▶ [Work task] Only lines containing the string "through" belong in the answer; find them in the records and copy them.

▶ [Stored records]

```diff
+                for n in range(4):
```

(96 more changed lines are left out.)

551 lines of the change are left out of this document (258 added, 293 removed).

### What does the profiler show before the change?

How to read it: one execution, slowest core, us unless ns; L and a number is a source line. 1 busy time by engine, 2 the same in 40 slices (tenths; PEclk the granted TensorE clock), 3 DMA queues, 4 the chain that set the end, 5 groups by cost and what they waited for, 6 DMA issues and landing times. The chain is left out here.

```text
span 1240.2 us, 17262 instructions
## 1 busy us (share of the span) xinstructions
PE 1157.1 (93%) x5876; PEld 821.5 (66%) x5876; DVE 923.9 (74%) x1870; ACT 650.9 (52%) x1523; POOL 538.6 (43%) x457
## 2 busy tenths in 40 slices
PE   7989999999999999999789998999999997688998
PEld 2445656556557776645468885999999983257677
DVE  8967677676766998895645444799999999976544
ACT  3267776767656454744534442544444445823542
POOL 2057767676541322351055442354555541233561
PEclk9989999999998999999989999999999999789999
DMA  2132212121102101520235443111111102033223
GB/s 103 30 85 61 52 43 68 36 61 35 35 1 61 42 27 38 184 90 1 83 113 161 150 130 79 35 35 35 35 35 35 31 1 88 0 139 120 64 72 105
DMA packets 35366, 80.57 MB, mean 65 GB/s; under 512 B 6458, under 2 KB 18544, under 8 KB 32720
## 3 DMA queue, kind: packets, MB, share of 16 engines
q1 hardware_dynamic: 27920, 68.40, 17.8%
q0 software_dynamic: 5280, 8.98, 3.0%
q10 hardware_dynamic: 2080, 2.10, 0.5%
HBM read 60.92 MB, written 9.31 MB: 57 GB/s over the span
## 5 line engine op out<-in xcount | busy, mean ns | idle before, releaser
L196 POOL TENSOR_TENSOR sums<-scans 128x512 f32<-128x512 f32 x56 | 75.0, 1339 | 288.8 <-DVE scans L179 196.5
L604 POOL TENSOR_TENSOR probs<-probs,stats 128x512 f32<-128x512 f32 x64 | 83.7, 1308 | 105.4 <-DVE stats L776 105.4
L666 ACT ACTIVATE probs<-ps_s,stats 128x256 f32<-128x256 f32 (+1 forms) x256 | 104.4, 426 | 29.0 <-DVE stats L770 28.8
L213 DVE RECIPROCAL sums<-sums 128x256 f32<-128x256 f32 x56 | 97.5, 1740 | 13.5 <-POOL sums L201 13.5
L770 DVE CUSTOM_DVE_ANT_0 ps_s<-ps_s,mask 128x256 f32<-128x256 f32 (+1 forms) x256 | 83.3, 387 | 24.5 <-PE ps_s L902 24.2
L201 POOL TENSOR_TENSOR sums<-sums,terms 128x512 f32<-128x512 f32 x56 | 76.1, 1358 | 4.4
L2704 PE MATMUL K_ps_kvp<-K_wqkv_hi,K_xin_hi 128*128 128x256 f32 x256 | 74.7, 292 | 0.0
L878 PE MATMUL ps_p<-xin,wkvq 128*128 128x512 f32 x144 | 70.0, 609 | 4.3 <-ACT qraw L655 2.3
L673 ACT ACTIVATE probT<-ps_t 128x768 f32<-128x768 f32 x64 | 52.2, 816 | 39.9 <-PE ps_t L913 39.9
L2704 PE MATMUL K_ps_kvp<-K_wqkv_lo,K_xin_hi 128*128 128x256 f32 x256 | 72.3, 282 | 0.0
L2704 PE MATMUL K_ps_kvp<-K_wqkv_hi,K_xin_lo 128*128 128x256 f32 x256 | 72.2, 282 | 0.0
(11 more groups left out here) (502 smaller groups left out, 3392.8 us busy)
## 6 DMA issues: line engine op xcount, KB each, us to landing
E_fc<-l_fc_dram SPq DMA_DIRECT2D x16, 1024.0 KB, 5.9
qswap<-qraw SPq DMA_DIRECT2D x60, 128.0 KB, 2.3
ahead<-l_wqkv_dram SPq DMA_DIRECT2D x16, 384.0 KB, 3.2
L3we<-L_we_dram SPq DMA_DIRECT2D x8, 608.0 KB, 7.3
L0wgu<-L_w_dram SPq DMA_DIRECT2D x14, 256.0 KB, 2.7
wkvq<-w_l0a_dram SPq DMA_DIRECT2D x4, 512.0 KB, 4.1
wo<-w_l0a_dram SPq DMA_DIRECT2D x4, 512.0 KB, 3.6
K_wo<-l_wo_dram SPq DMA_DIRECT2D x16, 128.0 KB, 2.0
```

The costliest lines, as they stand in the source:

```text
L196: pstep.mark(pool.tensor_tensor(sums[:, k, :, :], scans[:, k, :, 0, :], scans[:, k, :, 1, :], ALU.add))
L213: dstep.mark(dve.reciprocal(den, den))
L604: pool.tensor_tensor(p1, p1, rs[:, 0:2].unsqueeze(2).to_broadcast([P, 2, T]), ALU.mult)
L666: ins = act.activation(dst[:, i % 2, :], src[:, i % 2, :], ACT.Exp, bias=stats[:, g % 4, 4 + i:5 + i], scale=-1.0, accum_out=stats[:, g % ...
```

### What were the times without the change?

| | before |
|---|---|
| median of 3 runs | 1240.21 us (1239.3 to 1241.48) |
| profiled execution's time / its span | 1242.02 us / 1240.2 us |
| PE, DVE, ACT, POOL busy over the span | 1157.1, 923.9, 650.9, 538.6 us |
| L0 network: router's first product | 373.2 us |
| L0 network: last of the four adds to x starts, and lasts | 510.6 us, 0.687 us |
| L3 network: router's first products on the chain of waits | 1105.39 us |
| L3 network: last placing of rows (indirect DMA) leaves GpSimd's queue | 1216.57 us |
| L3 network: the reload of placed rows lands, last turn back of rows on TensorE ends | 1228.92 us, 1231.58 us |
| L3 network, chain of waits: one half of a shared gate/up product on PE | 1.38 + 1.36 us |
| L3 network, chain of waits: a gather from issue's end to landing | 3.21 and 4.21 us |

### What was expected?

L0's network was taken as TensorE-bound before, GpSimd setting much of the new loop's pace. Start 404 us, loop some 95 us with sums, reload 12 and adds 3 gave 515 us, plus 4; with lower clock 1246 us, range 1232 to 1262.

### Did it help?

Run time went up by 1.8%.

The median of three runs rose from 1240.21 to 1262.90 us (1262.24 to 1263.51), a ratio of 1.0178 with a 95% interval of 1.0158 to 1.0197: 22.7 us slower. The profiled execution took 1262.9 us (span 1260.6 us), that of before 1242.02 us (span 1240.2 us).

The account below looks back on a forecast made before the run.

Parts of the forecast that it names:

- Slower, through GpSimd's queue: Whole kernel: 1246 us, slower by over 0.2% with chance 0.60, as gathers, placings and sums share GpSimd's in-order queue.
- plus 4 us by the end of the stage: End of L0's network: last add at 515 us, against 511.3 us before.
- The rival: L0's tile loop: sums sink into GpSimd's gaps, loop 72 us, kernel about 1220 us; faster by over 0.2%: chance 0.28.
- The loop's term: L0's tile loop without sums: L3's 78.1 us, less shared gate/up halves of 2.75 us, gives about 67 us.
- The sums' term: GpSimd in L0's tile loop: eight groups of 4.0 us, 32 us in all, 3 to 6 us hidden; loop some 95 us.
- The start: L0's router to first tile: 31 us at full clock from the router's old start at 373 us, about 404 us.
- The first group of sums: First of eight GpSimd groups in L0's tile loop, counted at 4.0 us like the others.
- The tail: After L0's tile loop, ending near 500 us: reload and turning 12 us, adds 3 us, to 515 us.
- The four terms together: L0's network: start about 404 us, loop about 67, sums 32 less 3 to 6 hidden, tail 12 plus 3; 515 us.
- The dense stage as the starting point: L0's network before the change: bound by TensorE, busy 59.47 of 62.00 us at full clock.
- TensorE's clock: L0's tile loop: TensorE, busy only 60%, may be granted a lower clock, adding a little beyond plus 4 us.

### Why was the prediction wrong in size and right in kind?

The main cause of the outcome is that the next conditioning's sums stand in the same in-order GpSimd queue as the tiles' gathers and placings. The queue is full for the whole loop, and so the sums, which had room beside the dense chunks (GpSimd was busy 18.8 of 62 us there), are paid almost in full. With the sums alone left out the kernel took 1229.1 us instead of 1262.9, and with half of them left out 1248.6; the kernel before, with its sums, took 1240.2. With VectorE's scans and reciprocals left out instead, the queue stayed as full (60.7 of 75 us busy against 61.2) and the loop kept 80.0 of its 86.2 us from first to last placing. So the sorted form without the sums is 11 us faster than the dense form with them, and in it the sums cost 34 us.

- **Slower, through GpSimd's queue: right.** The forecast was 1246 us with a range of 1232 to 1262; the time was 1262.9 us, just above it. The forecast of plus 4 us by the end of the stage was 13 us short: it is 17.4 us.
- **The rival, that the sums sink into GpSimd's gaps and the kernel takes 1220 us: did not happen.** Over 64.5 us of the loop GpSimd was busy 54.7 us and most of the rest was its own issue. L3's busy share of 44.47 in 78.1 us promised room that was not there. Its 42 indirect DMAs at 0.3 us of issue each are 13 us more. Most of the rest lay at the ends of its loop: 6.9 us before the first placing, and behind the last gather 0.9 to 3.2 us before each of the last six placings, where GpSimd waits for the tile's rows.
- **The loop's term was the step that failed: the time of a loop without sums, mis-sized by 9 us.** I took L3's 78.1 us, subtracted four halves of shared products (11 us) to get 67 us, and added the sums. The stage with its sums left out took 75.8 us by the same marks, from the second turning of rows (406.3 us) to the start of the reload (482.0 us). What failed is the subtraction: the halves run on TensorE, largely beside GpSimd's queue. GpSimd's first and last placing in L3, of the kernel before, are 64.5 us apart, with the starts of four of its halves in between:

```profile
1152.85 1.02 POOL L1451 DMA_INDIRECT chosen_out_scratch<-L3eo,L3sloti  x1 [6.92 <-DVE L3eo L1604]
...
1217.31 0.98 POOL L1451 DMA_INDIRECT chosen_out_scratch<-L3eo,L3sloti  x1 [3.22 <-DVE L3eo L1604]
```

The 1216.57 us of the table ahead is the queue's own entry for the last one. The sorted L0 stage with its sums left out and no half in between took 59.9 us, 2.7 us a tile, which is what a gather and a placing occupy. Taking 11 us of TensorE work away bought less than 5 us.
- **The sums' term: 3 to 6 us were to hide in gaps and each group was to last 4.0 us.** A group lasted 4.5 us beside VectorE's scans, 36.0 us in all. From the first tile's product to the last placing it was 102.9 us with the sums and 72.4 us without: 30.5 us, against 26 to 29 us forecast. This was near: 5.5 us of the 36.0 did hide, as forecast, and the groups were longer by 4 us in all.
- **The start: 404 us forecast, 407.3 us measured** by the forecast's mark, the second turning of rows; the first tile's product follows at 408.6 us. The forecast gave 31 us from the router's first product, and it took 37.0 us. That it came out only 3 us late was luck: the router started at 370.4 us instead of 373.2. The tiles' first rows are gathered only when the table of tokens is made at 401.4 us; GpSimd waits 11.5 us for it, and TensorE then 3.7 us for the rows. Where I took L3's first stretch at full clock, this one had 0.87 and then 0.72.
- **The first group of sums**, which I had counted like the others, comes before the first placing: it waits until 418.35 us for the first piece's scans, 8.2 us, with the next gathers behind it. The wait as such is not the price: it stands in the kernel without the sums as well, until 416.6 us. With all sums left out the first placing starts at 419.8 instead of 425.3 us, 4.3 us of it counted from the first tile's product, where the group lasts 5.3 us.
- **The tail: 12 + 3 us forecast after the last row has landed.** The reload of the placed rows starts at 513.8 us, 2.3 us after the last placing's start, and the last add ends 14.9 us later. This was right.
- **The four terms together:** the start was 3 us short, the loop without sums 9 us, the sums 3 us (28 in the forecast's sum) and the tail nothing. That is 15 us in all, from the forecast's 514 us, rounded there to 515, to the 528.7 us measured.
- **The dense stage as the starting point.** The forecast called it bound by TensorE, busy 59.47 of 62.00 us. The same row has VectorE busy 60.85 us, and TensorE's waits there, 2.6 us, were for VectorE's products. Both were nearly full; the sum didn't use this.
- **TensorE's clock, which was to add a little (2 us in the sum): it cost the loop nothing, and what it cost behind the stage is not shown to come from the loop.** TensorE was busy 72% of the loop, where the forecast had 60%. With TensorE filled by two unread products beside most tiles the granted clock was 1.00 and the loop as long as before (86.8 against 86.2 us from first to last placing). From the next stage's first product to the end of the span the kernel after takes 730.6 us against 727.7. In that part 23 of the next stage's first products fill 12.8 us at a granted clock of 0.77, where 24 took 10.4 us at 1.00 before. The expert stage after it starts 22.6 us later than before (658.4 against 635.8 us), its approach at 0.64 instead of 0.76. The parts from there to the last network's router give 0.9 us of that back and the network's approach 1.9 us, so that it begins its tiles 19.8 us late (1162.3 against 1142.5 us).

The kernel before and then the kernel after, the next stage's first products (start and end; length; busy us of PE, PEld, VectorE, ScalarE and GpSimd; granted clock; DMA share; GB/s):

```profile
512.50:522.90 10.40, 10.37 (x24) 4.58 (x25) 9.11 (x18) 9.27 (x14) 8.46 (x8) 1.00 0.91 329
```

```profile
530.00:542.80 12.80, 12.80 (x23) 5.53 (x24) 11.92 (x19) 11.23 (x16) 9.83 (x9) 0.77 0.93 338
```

▶ [Exercise result]
- Slower, through GpSimd's queue: Whole kernel: 1246 us, slower by over 0.2% with chance 0.60, as gathers, placings and sums share GpSimd's in-order queue.
- **Slower, through GpSimd's queue: right.** The forecast was 1246 us with a range of 1232 to 1262; the time was 1262.9 us, just above it. The forecast of plus 4 us by the end of the stage was 13 us short: it is 17.4 us.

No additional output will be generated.